Televisión
Mi cultura televisiva es insignificante. Salvo para las contadas películas que me interesan (que grabo, no hay quien soporte cortes de hasta 20 minutos seguidos de publicidad) y algunas retransmisiones deportivas, mi minúsculo aparato de 14 pulgadas no pasa de ser un trasto del que me quejo constantemente porque me quita espacio para los libros. Como Jesús dijo una vez aquí, lo que de verdad me gustaría sería que TVE (la que pagamos todos) se convirtiera en un aburridísimo canal de documentales científicos e históricos, ciclos de cine en blanco y negro, retransmisiones de óperas (no se me ha olvidado que en tiempos de Pilar Miró llegó a ofrecerse una Lulú de Alban Berg en directo desde la Zarzuela), entrevistas a poetas y neurocirujanos, programas sobre historia de la música, debates sobre literatura y arte egipcio, etc., etc., etc.
Estoy convencido de que esa televisión sería mucho más barata. Y la otra (la que hoy domina por doquier) ya la ofrecen las privadas. La sacrosanta libertad de elegir mierda para comer quedaría así resguardada. Una de las grandes falacias del debate sobre la televisión pública en España en los últimos años es el de su financiación. TVE pierde cada año cantidades ingentes de dinero, y para tratar de evitarlo se endeuda, paradójicamente, cada vez más con programaciones carísimas que pretenden competir por la publicidad con las cadenas privadas. Este círculo vicioso es, sin embargo, fácil de romper. Se trata simplemente de renunciar a la competencia y utilizar la televisión que pagamos entre todos para ofrecer el servicio público para el que en principio está destinada. Pero resulta evidente (y aquí está el meollo del asunto) que así perdería el carácter de propagandista del partido en el gobierno que ha tenido siempre en España, independientemente de las siglas y los nombres de quienes manden. Algunos ya ni se callan en público las estrategias que utilizan para facilitar el control ideológico.

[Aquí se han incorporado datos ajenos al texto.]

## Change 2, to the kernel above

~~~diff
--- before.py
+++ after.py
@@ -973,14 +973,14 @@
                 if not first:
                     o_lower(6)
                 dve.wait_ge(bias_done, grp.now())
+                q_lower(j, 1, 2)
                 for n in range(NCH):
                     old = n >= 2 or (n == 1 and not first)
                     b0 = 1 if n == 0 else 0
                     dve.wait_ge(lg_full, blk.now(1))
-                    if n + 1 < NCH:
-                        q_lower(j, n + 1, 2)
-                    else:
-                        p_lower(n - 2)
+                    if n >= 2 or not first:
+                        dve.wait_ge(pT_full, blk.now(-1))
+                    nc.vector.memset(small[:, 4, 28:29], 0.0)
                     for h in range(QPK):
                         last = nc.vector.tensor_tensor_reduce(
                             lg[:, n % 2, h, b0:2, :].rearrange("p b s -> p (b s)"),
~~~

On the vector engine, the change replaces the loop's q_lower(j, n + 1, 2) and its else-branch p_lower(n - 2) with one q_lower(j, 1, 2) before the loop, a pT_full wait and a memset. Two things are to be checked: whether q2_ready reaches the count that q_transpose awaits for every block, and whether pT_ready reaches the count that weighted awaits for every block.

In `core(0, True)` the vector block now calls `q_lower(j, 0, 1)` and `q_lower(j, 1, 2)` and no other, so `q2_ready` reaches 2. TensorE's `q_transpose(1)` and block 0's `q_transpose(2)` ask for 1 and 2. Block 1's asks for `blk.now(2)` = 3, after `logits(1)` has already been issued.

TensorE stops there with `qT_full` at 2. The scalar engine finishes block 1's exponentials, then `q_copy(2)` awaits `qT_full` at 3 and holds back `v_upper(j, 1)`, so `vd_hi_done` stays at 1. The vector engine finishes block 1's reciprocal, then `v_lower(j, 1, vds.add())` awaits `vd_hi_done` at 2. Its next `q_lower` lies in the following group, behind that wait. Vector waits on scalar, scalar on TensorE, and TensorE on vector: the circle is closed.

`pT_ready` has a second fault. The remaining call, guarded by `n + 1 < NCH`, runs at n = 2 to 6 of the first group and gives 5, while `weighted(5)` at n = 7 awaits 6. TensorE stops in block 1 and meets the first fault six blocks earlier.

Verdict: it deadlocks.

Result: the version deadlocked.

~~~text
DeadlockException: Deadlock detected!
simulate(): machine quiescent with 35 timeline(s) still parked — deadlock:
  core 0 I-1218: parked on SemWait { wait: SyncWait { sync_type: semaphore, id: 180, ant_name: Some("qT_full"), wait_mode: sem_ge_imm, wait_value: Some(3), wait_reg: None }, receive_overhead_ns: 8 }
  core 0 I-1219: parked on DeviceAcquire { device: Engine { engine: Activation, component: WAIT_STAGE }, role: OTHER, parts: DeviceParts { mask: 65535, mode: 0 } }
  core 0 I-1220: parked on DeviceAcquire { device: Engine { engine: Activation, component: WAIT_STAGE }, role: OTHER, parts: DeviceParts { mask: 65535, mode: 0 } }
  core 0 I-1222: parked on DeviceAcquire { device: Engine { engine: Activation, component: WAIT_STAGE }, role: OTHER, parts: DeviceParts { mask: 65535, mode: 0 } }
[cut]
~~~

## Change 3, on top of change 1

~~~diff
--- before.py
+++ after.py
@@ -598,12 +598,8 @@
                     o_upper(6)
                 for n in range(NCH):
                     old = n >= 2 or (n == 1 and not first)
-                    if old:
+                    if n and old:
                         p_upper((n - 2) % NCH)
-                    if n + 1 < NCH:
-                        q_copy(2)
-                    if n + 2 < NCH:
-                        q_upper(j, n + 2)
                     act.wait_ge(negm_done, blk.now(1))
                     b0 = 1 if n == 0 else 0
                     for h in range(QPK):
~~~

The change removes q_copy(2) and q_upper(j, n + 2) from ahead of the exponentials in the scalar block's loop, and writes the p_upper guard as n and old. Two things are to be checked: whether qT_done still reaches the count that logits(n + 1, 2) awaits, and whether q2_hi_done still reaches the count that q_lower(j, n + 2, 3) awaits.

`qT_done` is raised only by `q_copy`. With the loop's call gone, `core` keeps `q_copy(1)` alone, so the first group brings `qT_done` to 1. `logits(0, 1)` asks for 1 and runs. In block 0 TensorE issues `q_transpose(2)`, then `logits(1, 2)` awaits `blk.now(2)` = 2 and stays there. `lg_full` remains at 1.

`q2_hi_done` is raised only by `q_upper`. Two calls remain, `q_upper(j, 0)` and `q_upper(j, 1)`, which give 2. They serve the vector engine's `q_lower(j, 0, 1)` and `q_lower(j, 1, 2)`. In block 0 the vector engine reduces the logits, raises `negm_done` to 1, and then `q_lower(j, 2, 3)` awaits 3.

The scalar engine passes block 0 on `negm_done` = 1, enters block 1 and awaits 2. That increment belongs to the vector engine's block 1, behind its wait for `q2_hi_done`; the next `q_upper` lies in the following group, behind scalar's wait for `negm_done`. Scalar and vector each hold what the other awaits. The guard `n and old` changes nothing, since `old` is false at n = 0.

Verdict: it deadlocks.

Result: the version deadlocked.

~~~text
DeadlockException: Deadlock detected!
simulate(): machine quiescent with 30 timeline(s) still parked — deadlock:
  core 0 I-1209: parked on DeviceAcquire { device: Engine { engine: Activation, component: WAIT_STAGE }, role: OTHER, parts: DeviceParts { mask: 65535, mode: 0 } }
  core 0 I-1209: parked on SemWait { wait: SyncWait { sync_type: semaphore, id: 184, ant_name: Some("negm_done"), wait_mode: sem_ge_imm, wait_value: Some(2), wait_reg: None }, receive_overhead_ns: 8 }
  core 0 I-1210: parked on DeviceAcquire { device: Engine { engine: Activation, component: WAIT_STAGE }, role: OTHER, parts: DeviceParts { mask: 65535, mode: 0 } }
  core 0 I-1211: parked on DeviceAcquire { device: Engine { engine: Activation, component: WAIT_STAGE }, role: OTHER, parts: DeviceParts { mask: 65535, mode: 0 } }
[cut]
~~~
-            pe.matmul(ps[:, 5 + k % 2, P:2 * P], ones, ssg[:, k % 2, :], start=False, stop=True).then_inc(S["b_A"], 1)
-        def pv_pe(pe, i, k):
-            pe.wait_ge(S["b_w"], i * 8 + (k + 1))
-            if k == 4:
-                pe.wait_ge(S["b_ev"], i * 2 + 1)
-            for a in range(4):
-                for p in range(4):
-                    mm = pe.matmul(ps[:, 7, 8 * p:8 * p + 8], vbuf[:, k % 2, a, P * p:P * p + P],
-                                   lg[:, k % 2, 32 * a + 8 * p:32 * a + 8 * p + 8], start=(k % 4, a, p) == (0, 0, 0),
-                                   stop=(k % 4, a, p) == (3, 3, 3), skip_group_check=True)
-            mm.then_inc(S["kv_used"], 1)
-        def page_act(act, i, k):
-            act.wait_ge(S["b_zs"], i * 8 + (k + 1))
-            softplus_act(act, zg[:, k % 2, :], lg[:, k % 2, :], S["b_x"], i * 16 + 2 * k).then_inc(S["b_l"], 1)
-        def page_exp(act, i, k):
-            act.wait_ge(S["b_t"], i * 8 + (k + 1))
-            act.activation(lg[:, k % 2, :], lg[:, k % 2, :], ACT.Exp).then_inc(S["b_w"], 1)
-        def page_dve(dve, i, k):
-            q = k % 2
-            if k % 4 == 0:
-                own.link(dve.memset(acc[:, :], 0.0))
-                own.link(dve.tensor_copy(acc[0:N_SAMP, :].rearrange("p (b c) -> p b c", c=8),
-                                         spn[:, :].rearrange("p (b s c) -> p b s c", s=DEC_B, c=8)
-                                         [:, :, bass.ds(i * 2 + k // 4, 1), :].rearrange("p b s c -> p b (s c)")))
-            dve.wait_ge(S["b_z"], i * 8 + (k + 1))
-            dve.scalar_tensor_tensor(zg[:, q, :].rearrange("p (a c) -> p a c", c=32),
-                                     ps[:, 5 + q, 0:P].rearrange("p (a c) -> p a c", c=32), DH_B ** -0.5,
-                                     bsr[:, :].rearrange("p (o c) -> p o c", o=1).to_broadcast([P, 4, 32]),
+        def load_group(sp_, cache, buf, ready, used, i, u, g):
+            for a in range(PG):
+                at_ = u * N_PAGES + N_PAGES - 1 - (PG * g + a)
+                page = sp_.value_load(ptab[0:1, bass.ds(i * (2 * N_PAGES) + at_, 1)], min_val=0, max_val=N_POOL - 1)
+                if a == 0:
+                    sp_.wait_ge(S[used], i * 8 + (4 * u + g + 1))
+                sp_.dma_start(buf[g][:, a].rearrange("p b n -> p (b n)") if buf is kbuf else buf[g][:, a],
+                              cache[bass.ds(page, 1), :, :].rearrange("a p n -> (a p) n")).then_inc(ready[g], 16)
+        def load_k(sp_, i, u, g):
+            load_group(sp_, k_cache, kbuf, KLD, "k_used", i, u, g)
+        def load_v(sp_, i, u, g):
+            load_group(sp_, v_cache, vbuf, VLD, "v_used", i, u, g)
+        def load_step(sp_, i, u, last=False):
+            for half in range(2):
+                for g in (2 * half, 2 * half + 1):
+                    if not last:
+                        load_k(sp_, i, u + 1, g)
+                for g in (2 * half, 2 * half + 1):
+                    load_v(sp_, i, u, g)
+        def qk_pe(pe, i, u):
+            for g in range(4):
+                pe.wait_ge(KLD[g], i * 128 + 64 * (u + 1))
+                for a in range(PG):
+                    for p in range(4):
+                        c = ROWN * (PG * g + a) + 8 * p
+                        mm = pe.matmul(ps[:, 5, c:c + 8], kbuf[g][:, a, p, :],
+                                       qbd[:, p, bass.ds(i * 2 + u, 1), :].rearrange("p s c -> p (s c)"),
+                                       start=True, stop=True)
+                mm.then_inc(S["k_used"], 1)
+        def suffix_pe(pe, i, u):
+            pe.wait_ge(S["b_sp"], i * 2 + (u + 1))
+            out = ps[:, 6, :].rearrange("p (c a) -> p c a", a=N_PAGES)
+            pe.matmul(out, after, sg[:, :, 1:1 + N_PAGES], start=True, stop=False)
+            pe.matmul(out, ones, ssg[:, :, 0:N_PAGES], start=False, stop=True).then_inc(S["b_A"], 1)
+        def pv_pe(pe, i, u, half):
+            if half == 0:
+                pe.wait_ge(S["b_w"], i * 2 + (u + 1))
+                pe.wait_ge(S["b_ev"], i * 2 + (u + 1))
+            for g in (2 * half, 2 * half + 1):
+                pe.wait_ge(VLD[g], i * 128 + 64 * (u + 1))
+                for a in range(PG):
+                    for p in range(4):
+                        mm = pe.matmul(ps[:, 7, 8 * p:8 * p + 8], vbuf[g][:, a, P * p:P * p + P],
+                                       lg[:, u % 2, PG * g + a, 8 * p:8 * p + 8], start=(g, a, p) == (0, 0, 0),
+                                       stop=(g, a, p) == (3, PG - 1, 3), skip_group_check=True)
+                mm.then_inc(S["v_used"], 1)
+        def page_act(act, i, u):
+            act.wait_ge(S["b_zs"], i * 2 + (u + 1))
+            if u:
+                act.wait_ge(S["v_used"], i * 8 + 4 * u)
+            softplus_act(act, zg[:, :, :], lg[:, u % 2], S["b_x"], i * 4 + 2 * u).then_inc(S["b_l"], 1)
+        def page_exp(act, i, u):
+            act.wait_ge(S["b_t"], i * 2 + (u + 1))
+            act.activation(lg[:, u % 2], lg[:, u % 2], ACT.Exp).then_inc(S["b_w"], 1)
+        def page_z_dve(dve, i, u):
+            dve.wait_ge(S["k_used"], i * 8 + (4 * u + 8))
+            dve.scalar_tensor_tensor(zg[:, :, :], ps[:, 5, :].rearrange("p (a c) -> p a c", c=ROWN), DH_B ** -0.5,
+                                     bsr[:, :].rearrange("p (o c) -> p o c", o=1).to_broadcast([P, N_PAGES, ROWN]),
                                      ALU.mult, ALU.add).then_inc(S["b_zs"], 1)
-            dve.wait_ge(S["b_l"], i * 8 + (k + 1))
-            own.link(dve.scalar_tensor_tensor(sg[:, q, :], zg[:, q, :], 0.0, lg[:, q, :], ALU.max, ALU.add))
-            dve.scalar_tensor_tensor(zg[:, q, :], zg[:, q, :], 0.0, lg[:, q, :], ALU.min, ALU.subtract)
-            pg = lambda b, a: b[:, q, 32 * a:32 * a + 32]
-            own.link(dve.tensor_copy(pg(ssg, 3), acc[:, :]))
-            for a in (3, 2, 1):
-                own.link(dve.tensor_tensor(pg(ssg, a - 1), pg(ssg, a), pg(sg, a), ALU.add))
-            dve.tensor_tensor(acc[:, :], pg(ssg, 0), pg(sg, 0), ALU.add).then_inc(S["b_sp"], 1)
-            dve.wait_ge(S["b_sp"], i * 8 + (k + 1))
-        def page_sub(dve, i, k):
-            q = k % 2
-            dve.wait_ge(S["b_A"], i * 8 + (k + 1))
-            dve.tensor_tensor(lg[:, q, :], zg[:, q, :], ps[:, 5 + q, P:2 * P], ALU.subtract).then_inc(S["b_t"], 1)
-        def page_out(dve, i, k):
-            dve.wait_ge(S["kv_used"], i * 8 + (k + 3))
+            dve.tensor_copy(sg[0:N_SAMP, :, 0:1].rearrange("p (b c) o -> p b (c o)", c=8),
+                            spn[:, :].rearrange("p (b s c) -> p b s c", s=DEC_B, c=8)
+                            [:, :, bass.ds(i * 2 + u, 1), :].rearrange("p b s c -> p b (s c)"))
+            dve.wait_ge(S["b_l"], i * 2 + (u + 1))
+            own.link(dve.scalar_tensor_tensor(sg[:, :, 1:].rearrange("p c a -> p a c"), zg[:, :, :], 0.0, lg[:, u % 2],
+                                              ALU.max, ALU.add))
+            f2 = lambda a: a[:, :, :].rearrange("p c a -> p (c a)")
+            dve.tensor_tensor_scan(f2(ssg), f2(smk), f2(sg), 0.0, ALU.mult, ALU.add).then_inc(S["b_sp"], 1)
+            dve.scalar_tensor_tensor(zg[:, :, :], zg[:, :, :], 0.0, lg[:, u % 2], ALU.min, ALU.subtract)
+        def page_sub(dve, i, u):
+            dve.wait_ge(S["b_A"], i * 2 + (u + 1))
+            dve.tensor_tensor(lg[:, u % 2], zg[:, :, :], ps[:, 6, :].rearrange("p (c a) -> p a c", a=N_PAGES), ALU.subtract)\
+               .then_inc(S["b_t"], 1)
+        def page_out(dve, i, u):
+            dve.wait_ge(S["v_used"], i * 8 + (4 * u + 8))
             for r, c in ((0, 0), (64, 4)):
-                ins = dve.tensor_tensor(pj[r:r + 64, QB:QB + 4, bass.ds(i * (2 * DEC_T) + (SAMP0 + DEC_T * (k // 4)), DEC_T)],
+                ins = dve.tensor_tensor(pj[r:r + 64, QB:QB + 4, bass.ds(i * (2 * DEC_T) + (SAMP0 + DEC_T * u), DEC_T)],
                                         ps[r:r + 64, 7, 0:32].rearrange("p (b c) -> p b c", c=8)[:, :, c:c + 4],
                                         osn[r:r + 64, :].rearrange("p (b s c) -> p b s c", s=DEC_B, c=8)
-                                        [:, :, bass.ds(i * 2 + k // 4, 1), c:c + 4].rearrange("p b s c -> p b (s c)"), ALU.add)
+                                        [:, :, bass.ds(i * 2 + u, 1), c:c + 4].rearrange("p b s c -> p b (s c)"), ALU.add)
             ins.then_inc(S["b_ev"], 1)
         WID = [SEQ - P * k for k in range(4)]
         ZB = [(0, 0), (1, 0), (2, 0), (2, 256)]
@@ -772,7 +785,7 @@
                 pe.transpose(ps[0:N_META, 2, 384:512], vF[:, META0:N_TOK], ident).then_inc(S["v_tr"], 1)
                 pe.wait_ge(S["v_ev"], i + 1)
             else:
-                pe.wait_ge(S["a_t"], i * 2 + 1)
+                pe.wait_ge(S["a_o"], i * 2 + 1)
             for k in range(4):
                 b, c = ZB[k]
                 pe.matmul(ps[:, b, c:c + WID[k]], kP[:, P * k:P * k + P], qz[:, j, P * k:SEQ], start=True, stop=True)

Hace algo más de un año asistí a una reunión en la que con todo el desparpajo del mundo un directivo de Canal Sur Televisión afirmaba que Andalucía Directo era un buen programa, pero que hacía perder audiencia. Por eso, media hora antes de que empezara el informativo de la noche, se había metido, como si fuera una cuña para ganar audiencia, otro programa, un resumen de lo mejor del día en uno de esos concursos infames con gente (infame) dentro. Así. Tan claro como lo cuento ahora. Era la única forma de asegurarse de que cuando el gobierno andaluz emitiera el parte diario, el índice de audiencia fuera políticamente aceptable.
Esta semana ha tenido lugar una reunión entre enviados del gobierno de Zapatero y de las televisiones privadas para pactar una serie de puntos que supuestamente protejan a los niños de la basura televisiva, todo ello con la amenaza de fondo del gobierno socialista de que si no se llegaba a un acuerdo, estos puntos serían impuestos. Niños. Nada mejor que hablar de ellos como ejemplo de la progresiva puerilización de nuestra sociedad. Resulta terrible asistir al derrumbamiento, una por una, de las ideas que sustentan nuestra civilización. En este caso, se trata de la responsabilidad (y de su otra cara, la libertad). Como si la televisión fuera obligatoria, los padres parecen exigir del Gobierno que regule sus contenidos. Como si no hubiera más remedio que enchufar a los niños. Que el Gobierno decida lo que mis hijos pueden ver en la tele, que yo no tengo tiempo. Que decida lo que yo puedo ver y lo que no, lo que tengo que votar cada cuatro años.